Abstract
Biodegradable synthetic polymers such as poly(lactic acid) (PLA) are widely used to prepare scaffolds for cell transplantation and tissue growth, using different techniques set up for the purpose. However the poor hydrophilicity of these polymers represents the main limitation to their use as scaffolds because it causes a low affinity for the cells. An effective way to solve this problem could be represented by the addition of biopolymers that are in general highly hydrophilic. The present work concerns porous biodegradable sponge-like systems based on poly(l-lactic acid) (PLLA) and gelatine. Morphology and porosity characteristics of the sponges were studied by scanning electron microscopy and mercury intrusion porosimetry respectively. Blood compatibility was investigated by bovine plasma fibrinogen (BPF) adsorption test and platelet adhesion test (PAT). The cell culture method was used in order to evaluate the ability of the matrices to work as scaffolds for tissue regeneration. The obtained results indicate that the sponges have interesting porous characteristics, good blood compatibility and above all good ability to support cell adhesion and growth. In fact viable and metabolically active animal cells were found inside the sponges after 8 weeks in culture. On this basis the systems produced seem to be good candidates as scaffolds for tissue regeneration.
Similar content being viewed by others
Explore related subjects
Discover the latest articles, news and stories from top researchers in related subjects.Avoid common mistakes on your manuscript.
Introduction
Tissue regeneration by cell transplantation requires the development of substrate materials able to provide microenvironments for cell–matrix interactions by mimicking biological conditions.

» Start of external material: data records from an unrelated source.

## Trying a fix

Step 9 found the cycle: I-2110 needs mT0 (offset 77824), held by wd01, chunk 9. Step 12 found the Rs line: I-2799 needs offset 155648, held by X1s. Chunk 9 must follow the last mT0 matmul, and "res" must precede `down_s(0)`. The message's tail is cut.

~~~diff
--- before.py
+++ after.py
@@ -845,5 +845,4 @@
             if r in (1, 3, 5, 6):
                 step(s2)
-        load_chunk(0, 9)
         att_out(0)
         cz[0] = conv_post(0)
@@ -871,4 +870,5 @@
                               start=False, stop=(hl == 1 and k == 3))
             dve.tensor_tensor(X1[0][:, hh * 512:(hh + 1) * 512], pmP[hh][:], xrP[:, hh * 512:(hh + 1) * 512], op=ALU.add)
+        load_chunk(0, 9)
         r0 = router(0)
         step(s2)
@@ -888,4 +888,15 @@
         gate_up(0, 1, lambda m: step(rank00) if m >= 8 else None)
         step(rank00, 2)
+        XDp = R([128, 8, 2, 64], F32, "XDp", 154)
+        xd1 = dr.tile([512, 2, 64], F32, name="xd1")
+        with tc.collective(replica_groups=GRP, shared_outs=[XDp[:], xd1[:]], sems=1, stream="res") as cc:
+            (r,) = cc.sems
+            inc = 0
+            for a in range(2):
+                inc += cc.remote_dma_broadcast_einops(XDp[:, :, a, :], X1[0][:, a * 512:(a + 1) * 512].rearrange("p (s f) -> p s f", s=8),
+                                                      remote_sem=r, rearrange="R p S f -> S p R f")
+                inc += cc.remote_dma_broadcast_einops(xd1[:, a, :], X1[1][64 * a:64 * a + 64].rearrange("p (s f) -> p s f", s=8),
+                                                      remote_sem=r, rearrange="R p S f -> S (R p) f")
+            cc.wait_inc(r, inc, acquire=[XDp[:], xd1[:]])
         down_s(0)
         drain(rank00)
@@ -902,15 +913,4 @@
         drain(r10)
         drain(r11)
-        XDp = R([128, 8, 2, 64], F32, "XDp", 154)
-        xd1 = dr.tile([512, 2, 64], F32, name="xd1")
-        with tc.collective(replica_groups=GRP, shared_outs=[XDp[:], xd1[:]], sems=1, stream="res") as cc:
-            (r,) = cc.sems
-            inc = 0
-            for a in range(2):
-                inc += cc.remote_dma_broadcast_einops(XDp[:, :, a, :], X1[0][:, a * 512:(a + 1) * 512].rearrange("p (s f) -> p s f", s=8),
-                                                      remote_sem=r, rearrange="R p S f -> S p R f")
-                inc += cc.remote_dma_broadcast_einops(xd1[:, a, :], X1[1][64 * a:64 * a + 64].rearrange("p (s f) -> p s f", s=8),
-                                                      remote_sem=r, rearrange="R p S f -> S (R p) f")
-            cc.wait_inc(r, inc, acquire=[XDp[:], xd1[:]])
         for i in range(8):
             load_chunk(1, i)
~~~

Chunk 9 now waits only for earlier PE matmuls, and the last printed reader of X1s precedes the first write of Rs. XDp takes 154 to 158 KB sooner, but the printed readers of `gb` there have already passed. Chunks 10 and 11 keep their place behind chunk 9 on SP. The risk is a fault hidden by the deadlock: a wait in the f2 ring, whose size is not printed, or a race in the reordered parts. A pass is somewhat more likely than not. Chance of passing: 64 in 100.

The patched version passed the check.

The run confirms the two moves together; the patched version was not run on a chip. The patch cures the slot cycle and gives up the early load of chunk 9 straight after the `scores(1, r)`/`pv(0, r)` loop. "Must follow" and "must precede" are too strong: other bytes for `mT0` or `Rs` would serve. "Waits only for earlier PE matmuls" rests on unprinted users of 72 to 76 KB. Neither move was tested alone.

Several basic properties [1] are required to a material to be used as scaffold for cell transplantation and tissue growth, such as biocompatibility, mechanical stability to support and transfer loads, sterilizability [2] and biodegradability. This last feature is extremely important because a biodegradable material allows the penetration and growth of cells into the construct while eliminating the need for a second surgery to remove the implant [3–5].
In addition, a scaffold must be highly porous to provide adequate space for cell seeding, growth and extracellular matrix production, and must have a uniformly distributed and interconnected pore structure, so that the cells are easily distributed throughout the device and an organized network of tissue constituents can be formed [6–8].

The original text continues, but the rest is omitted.